Изменить размер шрифта - +

Вскоре отцу стало известно, что оба его сына, так и не помирившись, соперничают за сердце уволенной служанки. Более того, оба желали обручиться с девушкой. Неслыханно: ввести в их состоятельную семью простушку — дочь галисийского рыбака и собирательницы моллюсков! Возмутительно! Отец решил дело своим способом: объявил, что того сына, который не одумается, лишит наследства, а это без малого половина фабрики и часть дома. Старший сын не стал шутить с гневом отца, а Рамон в запальчивости заявил, что настоящая любовь не покупается и не продается за монеты.

— Идешь против отца? Против семьи? — взревел Луис.

— Сынок, одумайся, — бросилась к нему мать. — Послушай отца…

Она протянула к нему руки, чтобы обнять, но Рамон невольно сделал шаг назад. Мать так и осталась стоять с поднятыми руками и растерянностью в глазах.

— Променял мать на эту… — и отец выплюнул оскорбительное слово.

Это решило исход дела.

— Не смей так говорить о ней! Не смей оскорблять Ану Марию! — закричал Рамон, багровея лицом и отмахиваясь от пытавшейся остановить его матери. — Я женюсь на ней! Завтра же! И вам придется принять это!

— В таком случае ты остаешься без дома и фабрики. И тебе придется принять это, — припечатал отец. Его голос хоть и звучал строго, но лицо выдавало внутреннюю борьбу: ведь он практически выгонял любимого сына, отказывался от него. Не такого конца хотел Луис, не такого! Но… Рамон не привык к самостоятельности. Помыкается, поскитается да и вернется в родительский дом, прощения попросит.

— Луис! — бросилась теперь уже к мужу мать.

— А тебе я запрещаю помогать ему! Категорически! Говорит, что уже не мальчишка, так пусть и учится обеспечивать себе жизнь, как мужчина!

Рамон развернулся и вышел. Больше у него не было родителей и дома. У него остались лишь Ана Мария и старая нянька.

Дом няньки стоял в том же поселке, что и семьи Сербера, напротив фабрики.

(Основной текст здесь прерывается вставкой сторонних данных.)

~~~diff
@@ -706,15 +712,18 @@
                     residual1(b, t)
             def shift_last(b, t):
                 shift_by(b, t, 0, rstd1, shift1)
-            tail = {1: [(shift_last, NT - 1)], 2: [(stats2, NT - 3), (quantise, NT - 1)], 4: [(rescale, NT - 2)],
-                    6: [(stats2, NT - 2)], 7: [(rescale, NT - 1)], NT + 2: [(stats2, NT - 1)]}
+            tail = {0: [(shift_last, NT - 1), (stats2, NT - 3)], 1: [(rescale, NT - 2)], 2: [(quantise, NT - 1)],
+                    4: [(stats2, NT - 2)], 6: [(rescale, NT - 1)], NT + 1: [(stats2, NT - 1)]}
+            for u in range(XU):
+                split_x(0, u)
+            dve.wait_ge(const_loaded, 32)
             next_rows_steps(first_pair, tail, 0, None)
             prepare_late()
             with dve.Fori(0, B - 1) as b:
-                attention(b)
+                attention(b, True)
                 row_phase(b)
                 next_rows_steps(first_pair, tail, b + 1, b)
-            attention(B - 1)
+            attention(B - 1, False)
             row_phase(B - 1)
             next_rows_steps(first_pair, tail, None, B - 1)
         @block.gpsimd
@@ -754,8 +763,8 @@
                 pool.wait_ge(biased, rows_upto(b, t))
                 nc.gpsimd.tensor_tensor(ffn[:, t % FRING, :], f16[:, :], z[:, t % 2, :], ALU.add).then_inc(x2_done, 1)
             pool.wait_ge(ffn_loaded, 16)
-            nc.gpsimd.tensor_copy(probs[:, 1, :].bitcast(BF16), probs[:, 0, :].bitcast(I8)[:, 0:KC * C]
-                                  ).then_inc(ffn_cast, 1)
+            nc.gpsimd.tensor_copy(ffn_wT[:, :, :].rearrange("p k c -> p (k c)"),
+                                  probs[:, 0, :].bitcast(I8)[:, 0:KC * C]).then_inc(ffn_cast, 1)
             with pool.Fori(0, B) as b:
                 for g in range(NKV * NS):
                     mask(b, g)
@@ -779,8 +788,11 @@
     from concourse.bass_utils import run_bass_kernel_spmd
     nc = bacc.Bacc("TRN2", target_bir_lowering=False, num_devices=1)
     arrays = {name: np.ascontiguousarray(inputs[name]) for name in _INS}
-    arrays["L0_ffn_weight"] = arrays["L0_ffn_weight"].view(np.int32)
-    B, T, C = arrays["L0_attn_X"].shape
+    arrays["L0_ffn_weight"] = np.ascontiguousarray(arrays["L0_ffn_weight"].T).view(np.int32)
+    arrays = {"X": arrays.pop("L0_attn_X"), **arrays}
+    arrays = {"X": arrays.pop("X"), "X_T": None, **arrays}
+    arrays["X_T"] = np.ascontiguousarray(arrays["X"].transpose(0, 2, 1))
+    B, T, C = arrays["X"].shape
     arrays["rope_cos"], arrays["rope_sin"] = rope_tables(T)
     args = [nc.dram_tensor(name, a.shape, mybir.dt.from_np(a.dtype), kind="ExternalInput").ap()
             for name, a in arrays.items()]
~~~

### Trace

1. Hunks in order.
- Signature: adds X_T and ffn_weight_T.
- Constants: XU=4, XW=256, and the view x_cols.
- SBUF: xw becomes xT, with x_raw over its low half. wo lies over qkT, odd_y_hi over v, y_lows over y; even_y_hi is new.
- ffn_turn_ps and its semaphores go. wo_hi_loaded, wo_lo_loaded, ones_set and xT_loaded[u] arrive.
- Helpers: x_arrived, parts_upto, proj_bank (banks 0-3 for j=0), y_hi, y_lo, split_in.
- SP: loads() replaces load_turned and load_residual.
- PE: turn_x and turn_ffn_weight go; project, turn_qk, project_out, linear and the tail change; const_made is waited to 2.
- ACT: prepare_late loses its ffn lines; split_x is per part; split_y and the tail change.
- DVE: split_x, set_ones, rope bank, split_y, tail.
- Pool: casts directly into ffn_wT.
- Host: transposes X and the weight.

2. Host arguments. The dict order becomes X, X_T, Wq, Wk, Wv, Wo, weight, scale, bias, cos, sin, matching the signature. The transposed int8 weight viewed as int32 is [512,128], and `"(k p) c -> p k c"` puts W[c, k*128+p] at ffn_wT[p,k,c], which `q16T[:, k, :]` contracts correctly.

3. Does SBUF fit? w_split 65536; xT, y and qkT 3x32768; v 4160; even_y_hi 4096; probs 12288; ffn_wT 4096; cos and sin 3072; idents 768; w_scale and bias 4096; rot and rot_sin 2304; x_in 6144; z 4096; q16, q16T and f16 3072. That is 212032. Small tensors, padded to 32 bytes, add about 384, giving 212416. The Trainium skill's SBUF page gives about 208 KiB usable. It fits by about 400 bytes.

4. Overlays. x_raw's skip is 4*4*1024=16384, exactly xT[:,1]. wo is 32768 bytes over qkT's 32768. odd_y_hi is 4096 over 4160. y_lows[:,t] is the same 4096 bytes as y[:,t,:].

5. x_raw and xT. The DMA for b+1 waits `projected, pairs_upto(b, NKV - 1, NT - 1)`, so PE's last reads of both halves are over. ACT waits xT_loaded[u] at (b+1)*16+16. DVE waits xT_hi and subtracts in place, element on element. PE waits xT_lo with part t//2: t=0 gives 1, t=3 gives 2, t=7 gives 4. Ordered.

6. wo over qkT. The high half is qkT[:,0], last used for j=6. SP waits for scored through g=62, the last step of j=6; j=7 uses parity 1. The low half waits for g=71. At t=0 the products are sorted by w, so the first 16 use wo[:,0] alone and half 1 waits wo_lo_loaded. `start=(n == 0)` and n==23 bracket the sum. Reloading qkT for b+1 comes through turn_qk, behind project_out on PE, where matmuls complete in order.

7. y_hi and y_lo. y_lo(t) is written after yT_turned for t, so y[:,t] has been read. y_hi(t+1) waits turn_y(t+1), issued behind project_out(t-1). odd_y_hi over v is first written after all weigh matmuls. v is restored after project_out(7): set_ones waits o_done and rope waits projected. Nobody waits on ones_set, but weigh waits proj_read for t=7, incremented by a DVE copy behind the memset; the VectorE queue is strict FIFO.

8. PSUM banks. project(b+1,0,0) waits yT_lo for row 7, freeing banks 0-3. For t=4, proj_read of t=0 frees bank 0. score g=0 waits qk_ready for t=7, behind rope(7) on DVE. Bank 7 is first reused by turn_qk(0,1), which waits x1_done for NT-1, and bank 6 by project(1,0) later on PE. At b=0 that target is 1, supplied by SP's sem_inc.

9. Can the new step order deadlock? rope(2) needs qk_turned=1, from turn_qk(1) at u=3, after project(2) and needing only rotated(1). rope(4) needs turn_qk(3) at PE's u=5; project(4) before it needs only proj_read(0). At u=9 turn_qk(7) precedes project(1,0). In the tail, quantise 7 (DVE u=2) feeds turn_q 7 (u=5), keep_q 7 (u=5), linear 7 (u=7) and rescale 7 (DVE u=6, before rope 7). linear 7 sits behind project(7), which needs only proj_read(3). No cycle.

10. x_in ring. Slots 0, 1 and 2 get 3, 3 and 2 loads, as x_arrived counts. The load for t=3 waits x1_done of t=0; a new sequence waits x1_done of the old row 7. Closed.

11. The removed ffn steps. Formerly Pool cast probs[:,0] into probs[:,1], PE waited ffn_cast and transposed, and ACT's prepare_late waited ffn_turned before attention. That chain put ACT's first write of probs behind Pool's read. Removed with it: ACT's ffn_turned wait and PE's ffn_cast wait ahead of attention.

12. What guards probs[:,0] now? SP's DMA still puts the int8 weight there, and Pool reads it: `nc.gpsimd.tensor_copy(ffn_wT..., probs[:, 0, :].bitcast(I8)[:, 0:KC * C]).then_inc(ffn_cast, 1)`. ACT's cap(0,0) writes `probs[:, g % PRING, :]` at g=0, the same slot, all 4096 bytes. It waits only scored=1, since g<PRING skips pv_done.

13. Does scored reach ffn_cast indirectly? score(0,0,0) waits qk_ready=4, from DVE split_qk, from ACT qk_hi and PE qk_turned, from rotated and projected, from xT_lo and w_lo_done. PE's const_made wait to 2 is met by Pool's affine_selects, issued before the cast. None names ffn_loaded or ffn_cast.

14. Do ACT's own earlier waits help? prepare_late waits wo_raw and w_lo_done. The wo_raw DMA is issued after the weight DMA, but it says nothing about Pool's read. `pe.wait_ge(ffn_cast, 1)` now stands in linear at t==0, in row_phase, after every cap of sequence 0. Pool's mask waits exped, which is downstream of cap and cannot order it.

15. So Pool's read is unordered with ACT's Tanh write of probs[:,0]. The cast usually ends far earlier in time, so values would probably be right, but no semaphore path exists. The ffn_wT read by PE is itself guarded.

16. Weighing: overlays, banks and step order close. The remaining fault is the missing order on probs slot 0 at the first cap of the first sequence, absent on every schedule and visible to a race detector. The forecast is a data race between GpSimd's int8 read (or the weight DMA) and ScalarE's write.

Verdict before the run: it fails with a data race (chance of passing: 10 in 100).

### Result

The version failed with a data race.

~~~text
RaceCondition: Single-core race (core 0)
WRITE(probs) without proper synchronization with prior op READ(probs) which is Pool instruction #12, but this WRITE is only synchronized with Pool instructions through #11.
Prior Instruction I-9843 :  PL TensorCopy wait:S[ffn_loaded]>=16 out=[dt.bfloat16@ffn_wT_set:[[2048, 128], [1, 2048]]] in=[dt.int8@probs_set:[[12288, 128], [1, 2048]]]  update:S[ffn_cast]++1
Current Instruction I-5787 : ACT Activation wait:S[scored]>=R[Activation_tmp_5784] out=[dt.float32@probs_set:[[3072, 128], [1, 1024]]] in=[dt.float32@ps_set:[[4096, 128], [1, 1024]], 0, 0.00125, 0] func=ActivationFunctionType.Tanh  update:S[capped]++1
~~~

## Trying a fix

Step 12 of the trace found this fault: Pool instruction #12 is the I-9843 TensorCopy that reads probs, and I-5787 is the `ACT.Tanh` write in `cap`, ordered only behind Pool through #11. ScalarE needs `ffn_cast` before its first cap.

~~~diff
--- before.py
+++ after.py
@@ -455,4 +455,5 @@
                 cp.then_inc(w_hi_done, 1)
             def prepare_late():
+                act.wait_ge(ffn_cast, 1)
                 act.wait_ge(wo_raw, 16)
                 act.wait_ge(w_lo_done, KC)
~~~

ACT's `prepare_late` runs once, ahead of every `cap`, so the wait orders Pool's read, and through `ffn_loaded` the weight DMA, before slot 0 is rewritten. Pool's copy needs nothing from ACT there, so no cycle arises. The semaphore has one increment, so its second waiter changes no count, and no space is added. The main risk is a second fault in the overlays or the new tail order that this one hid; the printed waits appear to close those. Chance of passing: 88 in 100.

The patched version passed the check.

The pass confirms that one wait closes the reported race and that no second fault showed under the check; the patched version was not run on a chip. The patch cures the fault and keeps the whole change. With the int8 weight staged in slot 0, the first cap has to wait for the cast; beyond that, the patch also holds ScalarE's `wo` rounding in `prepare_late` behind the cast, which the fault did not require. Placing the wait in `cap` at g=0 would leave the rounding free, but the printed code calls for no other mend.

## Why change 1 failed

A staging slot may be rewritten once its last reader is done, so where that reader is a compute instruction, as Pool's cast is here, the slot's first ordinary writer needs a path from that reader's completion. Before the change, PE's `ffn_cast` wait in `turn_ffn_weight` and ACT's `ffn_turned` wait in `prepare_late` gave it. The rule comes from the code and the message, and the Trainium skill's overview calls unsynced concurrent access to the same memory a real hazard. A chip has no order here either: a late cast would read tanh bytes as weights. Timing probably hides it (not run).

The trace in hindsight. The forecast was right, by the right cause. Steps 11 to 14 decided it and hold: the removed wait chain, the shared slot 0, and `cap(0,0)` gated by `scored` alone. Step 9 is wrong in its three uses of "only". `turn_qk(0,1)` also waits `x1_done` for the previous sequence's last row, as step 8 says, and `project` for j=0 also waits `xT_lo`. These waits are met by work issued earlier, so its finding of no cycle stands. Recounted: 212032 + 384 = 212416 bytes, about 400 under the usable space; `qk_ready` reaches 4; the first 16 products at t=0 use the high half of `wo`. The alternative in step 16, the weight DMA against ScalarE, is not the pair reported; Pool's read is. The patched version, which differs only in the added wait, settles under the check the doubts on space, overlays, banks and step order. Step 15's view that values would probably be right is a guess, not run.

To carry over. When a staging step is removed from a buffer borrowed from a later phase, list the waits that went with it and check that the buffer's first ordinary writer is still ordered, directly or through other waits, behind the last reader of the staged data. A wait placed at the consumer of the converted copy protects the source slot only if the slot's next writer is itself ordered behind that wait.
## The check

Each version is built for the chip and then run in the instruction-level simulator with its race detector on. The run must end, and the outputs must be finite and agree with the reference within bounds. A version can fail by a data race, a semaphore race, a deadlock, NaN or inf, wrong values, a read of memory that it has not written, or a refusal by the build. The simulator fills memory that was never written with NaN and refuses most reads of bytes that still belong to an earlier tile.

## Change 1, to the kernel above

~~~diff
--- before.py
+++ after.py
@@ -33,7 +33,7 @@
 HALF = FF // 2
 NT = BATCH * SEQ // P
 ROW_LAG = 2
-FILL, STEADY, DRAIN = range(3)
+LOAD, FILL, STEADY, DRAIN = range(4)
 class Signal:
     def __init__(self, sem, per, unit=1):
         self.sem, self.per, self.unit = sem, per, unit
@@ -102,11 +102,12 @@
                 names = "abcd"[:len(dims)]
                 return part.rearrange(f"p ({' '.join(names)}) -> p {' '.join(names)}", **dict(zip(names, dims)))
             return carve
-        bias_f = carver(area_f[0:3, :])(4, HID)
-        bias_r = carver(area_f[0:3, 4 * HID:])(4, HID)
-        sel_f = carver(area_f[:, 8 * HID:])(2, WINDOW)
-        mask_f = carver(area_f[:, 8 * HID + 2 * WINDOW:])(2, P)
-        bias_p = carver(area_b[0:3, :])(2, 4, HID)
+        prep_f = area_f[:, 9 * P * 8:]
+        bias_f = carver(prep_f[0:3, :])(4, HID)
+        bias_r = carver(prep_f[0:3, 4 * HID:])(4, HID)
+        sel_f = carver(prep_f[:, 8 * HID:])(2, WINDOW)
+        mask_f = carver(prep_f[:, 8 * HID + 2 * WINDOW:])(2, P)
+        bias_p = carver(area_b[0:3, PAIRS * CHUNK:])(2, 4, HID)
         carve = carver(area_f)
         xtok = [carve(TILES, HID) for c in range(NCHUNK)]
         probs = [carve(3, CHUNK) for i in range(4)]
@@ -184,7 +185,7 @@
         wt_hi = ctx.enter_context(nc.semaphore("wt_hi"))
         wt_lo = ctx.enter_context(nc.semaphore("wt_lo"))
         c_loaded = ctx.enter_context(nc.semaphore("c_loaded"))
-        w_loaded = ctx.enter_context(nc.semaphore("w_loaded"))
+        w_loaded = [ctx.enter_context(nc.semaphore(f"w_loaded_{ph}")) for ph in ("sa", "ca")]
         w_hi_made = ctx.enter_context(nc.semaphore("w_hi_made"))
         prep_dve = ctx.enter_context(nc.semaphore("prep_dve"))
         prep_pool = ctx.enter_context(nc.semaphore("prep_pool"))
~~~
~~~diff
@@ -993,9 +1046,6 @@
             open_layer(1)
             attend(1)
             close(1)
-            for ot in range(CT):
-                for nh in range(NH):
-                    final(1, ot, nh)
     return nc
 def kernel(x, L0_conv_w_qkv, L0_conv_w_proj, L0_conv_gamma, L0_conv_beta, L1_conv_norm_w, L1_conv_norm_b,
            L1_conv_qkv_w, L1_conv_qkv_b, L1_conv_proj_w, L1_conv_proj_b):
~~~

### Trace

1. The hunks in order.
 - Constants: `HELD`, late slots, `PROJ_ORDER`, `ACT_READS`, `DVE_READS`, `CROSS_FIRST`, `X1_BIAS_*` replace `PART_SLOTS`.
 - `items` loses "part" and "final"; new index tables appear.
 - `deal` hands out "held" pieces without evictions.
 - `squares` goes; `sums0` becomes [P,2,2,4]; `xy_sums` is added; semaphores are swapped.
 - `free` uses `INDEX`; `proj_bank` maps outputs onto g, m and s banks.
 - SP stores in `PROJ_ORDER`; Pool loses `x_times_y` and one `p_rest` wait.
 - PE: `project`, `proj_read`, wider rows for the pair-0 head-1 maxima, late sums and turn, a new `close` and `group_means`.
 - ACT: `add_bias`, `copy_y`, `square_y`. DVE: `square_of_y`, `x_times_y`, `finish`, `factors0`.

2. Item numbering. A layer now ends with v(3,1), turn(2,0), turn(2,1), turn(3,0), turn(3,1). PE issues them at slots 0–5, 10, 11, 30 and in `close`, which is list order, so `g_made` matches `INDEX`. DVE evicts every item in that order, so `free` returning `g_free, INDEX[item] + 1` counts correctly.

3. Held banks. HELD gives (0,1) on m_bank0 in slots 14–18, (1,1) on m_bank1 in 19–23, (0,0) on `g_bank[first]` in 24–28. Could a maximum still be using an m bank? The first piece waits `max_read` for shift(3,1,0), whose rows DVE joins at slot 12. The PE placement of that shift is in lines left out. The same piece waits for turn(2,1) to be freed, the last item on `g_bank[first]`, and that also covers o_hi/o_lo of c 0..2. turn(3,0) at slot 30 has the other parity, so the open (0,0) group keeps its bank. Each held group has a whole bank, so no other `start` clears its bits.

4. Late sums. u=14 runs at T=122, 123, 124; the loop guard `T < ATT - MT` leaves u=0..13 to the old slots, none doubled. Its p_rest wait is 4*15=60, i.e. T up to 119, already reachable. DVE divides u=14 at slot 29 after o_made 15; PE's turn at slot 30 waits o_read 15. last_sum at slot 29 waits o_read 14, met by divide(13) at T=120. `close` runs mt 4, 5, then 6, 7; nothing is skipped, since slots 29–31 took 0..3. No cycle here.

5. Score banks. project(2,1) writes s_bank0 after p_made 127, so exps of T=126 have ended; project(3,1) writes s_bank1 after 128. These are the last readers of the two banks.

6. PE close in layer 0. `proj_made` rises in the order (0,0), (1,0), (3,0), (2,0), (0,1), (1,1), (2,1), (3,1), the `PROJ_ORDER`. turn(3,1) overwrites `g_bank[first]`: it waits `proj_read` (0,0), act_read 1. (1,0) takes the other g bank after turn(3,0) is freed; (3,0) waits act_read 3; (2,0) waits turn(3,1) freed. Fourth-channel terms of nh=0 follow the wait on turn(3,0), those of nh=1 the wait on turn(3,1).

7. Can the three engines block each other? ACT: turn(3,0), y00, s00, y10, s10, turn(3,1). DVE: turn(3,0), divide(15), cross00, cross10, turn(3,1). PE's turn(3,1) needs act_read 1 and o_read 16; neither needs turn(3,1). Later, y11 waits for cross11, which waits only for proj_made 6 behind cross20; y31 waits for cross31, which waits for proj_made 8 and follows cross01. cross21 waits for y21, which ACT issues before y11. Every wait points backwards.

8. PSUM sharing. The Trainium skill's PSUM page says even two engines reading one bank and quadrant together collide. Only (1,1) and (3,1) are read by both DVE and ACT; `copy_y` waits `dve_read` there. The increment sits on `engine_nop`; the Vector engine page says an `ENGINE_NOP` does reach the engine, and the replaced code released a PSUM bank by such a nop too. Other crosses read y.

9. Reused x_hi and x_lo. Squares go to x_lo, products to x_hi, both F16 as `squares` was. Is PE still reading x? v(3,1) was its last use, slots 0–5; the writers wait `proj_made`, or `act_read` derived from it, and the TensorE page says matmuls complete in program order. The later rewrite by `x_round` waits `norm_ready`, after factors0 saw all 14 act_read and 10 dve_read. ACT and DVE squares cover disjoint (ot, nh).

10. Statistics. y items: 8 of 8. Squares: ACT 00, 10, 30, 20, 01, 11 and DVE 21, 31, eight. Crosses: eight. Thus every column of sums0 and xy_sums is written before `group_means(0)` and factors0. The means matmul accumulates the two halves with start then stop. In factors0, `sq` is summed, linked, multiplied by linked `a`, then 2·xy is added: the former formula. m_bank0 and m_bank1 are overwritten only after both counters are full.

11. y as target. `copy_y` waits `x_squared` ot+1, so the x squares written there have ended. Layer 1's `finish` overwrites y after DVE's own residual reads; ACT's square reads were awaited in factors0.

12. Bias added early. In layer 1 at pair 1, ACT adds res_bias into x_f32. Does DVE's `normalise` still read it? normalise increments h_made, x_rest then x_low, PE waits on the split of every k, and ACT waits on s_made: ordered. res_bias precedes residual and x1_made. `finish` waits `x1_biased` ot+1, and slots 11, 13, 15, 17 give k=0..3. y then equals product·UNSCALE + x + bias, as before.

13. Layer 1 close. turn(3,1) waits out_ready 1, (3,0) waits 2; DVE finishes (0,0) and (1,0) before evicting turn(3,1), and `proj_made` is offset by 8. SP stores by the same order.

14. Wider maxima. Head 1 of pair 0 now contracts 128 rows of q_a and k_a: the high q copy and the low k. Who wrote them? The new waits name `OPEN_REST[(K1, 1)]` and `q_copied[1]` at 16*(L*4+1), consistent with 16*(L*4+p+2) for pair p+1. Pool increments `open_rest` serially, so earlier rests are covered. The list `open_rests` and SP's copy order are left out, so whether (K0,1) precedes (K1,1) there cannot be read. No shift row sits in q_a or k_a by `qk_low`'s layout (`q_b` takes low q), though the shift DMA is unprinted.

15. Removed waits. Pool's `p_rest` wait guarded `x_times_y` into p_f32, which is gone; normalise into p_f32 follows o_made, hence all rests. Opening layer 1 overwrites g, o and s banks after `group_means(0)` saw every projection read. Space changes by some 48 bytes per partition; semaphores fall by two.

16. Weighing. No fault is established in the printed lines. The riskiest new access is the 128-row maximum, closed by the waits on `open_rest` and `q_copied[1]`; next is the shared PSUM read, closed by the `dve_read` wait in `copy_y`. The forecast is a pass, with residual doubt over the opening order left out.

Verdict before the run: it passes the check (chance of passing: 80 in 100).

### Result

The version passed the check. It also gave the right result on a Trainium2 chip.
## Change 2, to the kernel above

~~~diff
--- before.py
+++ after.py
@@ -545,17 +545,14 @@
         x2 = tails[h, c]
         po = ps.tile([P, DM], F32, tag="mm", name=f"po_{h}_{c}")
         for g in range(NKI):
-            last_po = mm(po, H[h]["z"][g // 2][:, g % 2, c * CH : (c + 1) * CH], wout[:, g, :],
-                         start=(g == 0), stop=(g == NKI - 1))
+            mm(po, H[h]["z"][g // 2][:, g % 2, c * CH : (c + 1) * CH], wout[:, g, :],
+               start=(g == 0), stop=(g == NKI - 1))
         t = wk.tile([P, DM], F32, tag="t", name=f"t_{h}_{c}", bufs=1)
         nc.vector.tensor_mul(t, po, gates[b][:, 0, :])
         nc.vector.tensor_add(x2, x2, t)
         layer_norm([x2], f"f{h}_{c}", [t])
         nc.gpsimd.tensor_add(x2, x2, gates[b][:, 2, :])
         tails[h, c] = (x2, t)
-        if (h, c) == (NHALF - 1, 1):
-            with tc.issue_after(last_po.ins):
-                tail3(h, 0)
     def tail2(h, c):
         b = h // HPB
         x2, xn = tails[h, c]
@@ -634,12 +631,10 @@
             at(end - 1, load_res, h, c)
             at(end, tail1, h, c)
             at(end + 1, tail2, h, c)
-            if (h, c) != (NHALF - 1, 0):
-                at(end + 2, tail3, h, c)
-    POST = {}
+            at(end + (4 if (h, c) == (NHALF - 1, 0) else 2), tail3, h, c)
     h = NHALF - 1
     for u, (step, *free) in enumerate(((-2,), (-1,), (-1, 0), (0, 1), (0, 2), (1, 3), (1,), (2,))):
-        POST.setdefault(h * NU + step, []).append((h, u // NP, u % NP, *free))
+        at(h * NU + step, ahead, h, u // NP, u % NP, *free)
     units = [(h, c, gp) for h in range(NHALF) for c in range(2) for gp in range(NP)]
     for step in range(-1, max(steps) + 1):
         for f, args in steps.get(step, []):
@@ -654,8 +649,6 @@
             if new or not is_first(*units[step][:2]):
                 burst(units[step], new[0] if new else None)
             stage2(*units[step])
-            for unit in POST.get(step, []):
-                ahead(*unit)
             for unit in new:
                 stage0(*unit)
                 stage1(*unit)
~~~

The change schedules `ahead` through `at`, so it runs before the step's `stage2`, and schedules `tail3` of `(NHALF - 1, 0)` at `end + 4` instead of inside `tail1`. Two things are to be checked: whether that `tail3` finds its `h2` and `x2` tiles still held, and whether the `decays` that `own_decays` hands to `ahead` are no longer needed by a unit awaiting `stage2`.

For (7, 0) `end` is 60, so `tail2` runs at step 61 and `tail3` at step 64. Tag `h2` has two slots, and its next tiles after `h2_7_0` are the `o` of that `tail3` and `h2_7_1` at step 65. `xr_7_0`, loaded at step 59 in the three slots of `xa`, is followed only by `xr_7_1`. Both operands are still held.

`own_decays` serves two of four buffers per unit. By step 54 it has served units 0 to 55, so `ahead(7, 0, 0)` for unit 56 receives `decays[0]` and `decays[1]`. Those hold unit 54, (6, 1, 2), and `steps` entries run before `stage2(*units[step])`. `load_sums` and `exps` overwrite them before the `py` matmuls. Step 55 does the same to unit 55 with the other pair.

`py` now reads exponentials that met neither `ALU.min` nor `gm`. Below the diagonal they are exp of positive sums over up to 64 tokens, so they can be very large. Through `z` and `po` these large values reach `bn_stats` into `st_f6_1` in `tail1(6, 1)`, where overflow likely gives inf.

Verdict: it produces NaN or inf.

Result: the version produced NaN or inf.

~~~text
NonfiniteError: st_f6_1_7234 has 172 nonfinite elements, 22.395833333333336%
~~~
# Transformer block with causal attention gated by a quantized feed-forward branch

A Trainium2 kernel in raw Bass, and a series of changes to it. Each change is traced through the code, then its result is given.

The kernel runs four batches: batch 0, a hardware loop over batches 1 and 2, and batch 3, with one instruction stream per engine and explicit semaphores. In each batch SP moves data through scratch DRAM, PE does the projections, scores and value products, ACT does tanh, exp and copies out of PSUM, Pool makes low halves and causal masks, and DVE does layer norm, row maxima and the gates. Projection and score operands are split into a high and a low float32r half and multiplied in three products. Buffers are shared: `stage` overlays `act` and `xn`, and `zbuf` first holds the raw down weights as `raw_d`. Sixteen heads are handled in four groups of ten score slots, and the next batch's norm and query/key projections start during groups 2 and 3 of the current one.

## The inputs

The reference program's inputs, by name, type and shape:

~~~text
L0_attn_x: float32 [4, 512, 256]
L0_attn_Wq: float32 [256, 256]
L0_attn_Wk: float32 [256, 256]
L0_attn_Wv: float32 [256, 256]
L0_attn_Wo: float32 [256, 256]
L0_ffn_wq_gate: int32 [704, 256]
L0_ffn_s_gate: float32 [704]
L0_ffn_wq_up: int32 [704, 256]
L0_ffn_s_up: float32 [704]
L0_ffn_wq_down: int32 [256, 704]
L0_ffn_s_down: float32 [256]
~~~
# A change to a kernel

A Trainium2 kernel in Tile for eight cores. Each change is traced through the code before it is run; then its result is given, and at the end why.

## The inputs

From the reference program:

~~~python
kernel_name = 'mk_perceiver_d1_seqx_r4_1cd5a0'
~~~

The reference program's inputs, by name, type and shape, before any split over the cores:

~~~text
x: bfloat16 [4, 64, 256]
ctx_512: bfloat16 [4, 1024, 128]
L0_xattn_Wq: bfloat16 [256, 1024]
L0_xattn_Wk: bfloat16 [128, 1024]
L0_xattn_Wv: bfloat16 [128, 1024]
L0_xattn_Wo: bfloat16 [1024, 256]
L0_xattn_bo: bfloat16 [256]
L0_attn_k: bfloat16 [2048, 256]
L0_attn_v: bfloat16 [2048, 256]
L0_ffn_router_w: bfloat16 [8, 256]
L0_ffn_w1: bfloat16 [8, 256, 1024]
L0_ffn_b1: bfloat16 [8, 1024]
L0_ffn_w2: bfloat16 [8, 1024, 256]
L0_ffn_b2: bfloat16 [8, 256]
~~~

Муж Пепы давно умер, своих детей не было, поэтому жила старуха одна.

— Пепа, прошу тебя только приютить нас на первое время…

— Оставайтесь столько, сколько вам будет нужно, — тихо сказала старая нянька, разводя сухие руки будто для того, чтобы окинуть гостеприимным жестом жилье, но на самом деле, чтобы принять в объятия своего мальчика, столкнувшегося с первой серьезной проблемой.

И Рамон бросился к ней, прижал к себе крепко-крепко старую женщину и, уже не сдерживая слез, прошептал:

— Спасибо… мама.

 

II

 

Вчерашняя песня вплелась не только в мои мысли, она доверчиво втерлась в сны и извратила их до абсурда. Такого предательства от песни, понравившейся мне с первых нот, я не ожидала. Будто обнаружила, что аромат очаровавшего меня своей красотой цветка ядовит.

Вначале я долго балансировала между сном и реальностью, то погружаясь в рваную, расползающуюся, словно полуистлевшая ветошь, дрему, то резко выныривая из нее. Меня лихорадило, но не от простуды, а от непонятного нервного возбуждения. А когда я уснула, вновь попала в знакомый кошмар: я шла по территории уснувшей навсегда фабрики, но даже не замечала, что забрела в такое безлюдное место, подчиняясь зову голоса, который заворожил меня накануне. И я следовала за ним, не ведая, что заманивает он в ловушку. Опомнилась уже в дверях какого-то цеха от отчаянного женского крика. Еще шаг — и я бы вышла на освещенный скудным светом лампочки пятачок и оказалась бы словно на подмостках. Счастье, что меня остановил этот крик, потому что развернувшаяся перед глазами сцена была ужасна. Я увидела скрюченное на грязном бетонном полу тело, из-под которого разливалась темная лужа, чуть поодаль — стоявшую на коленях темноволосую женщину, прятавшую лицо в ладонях.